#### [What needs to be done]
The answer must consist of each line below that contains the word "begins", copied in full.
*** Given information
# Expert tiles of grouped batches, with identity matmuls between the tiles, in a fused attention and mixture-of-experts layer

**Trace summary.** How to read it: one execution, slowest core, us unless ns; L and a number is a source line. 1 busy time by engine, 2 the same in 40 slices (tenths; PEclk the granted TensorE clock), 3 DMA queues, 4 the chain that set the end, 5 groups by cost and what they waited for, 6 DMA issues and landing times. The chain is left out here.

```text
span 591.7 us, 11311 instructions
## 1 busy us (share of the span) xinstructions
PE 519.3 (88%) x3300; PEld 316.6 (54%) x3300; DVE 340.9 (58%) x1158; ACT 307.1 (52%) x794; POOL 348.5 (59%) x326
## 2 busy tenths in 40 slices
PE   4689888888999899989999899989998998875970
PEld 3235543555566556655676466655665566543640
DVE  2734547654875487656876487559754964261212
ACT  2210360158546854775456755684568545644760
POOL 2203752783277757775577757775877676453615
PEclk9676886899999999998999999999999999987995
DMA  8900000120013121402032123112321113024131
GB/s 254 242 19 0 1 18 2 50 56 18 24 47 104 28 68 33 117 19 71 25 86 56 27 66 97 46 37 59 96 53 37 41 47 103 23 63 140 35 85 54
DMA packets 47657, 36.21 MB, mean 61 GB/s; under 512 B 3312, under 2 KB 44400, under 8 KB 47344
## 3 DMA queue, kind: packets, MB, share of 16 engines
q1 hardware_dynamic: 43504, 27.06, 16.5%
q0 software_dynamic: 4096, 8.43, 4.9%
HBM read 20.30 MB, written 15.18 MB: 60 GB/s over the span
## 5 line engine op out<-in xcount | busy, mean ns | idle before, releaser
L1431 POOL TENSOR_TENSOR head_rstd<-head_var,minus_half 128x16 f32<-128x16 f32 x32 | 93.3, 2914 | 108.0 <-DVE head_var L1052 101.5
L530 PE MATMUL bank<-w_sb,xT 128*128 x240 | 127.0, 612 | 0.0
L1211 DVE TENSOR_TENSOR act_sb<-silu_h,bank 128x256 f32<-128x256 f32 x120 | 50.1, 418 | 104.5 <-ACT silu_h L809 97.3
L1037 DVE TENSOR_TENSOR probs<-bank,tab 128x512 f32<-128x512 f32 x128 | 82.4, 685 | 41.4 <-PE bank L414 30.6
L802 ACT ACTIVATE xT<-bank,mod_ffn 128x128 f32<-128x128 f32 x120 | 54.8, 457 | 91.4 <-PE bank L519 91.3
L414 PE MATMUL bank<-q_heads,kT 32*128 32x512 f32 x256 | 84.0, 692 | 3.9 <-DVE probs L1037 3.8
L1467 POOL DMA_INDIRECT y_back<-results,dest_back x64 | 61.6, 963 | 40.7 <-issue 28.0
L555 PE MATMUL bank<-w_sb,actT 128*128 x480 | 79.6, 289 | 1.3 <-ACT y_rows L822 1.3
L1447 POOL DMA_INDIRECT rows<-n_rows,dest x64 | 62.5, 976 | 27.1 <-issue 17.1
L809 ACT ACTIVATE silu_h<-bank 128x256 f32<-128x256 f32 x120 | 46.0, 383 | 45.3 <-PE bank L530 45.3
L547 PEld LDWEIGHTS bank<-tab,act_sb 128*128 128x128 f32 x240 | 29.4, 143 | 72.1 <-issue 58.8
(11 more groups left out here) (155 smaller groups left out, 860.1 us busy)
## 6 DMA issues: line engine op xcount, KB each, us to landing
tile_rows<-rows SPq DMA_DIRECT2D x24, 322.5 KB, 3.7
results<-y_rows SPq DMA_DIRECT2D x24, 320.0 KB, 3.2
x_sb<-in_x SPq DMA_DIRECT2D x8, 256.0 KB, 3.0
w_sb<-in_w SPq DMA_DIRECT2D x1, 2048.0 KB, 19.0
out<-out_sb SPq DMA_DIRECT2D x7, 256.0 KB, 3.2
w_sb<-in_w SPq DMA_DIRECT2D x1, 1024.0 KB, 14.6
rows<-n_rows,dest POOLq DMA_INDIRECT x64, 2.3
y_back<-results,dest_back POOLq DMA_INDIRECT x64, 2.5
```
******
*** Given information
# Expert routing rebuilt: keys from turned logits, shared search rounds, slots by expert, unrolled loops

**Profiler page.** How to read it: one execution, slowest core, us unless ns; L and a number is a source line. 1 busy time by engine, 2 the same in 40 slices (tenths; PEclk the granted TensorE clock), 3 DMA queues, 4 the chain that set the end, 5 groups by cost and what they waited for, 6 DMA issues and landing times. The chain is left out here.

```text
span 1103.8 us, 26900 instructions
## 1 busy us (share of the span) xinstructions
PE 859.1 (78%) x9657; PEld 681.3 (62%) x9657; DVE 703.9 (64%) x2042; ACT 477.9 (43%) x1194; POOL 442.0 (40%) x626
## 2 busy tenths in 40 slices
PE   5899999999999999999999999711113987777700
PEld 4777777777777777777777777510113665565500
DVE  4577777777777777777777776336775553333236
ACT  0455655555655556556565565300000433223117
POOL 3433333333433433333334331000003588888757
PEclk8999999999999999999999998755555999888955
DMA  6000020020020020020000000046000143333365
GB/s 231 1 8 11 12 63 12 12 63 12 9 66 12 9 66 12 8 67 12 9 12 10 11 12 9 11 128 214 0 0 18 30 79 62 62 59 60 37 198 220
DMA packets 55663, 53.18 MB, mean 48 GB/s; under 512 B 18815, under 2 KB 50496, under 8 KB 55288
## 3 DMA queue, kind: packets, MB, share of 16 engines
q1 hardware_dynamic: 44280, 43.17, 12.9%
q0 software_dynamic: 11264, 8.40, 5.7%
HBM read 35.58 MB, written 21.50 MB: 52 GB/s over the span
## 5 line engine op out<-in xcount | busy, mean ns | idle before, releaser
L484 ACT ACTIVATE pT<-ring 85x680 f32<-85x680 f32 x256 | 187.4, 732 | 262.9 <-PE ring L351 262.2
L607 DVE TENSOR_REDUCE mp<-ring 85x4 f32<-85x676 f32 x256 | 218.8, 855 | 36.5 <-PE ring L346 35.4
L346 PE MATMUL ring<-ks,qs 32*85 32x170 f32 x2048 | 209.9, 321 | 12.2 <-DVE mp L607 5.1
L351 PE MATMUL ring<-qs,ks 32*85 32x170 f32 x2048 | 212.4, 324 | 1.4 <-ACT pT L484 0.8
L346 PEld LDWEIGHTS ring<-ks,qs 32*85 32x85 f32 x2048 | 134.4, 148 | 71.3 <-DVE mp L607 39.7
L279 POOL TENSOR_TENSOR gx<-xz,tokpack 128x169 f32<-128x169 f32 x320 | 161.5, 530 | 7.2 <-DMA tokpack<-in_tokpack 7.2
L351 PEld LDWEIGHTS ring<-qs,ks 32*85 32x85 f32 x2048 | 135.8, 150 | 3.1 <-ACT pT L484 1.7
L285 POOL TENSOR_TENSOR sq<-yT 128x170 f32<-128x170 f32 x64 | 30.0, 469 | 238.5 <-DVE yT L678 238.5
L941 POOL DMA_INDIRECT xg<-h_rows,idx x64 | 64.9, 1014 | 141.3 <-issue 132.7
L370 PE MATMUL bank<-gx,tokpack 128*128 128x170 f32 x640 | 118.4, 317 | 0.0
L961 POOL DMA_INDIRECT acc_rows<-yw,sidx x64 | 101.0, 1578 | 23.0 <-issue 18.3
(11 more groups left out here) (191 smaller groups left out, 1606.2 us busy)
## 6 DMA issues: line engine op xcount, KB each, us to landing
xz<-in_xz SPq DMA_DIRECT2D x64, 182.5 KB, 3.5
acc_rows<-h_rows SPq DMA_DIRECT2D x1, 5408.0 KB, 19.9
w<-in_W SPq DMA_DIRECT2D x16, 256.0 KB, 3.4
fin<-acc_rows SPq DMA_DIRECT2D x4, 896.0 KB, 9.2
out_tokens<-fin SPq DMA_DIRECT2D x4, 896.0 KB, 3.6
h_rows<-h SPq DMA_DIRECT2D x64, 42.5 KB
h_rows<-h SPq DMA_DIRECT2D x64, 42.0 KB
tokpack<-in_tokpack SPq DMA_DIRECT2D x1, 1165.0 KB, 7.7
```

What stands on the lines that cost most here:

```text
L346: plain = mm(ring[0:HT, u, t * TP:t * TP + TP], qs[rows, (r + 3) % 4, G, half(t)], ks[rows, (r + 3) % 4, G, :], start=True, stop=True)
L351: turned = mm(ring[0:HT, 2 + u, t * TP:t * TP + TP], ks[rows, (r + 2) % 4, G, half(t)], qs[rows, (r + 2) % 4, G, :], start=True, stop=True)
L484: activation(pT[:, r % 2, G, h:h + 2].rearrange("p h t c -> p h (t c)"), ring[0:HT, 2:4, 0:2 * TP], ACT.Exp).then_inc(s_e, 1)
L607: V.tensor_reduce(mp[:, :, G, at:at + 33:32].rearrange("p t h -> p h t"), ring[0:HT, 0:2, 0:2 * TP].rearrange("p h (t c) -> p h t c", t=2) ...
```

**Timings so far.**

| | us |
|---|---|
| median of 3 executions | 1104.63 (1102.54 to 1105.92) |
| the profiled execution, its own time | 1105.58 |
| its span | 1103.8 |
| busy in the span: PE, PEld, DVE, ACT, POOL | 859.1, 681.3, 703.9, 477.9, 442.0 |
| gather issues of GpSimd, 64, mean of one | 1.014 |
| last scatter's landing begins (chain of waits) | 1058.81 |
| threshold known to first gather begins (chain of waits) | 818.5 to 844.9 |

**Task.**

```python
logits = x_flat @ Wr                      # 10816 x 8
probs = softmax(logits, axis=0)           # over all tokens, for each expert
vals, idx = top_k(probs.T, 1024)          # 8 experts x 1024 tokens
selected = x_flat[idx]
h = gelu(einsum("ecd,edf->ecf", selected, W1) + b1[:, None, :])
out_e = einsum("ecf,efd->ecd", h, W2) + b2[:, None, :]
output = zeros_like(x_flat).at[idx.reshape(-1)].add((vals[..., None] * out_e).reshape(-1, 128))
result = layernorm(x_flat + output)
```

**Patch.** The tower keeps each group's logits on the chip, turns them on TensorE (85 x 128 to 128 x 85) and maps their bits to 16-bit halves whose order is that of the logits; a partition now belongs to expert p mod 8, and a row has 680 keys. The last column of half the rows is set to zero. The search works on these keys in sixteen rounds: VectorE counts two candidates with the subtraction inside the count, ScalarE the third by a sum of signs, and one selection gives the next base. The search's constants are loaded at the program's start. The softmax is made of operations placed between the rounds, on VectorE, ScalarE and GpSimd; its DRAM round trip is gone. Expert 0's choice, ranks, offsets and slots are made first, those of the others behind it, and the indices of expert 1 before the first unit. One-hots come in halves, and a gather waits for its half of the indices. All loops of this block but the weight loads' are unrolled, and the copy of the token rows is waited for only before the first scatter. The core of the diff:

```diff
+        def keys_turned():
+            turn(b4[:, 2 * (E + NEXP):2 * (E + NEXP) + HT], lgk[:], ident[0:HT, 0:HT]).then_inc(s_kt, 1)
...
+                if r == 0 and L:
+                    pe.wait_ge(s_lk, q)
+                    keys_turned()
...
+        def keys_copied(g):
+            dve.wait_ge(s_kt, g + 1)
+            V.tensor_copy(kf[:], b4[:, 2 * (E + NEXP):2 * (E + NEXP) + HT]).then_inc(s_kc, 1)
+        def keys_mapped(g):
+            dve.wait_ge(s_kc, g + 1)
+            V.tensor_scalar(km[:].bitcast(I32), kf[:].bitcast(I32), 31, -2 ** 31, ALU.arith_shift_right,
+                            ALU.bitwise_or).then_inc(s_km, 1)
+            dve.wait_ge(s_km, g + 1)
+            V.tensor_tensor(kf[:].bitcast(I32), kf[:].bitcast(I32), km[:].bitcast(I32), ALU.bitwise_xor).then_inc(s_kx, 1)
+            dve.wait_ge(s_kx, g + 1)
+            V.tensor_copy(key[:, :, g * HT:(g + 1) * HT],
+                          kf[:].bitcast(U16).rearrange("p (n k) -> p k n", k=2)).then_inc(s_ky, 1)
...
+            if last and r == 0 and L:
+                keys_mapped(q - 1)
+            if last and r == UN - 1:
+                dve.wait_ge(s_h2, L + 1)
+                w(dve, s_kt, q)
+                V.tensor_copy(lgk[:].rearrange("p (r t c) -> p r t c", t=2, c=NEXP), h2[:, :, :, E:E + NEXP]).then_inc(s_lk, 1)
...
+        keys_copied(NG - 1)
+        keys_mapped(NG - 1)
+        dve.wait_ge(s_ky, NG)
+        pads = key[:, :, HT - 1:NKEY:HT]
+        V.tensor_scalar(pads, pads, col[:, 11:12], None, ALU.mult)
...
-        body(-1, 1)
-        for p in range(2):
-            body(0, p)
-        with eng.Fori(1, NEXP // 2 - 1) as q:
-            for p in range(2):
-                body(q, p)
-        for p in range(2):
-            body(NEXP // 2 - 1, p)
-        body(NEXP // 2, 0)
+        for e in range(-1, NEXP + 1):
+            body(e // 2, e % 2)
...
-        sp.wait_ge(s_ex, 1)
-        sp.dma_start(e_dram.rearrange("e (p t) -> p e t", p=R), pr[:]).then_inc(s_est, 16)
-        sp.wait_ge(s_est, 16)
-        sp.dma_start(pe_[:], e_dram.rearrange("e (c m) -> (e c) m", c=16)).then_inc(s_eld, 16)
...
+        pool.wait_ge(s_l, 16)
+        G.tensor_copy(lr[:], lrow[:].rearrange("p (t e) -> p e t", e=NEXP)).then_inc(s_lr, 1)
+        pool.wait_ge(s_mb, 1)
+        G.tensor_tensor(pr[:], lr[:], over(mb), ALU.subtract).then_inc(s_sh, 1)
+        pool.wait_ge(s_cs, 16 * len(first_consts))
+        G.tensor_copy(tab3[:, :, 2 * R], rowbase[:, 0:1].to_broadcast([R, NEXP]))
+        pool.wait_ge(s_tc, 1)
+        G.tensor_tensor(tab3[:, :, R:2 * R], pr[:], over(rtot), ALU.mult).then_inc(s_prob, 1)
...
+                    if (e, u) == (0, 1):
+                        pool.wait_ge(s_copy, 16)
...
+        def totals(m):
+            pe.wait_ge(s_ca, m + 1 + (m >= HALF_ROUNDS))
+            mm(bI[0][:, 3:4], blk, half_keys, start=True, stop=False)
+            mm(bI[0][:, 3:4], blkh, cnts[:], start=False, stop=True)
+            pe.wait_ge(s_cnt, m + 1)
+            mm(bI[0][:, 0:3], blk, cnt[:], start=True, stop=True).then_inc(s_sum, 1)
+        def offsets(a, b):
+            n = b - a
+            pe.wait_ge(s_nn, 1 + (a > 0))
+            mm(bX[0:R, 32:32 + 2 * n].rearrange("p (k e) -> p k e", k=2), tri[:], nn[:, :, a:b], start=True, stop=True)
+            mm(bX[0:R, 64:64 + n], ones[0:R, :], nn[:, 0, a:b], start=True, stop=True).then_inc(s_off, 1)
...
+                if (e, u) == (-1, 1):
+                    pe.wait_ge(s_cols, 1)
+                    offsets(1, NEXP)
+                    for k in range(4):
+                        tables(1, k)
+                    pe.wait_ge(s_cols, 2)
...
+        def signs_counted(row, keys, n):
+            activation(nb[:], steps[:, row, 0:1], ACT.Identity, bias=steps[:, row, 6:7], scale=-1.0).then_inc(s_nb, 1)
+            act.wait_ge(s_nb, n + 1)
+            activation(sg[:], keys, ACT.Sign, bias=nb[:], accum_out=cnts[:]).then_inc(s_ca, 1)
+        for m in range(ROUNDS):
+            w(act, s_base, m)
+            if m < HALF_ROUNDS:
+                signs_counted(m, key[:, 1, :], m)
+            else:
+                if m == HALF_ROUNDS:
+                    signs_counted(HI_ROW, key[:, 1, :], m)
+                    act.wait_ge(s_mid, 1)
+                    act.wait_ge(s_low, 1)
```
******
#### [Response area]
| last scatter's landing begins (chain of waits) | 1058.81 |
| threshold known to first gather begins (chain of waits) | 818.5 to 844.9 |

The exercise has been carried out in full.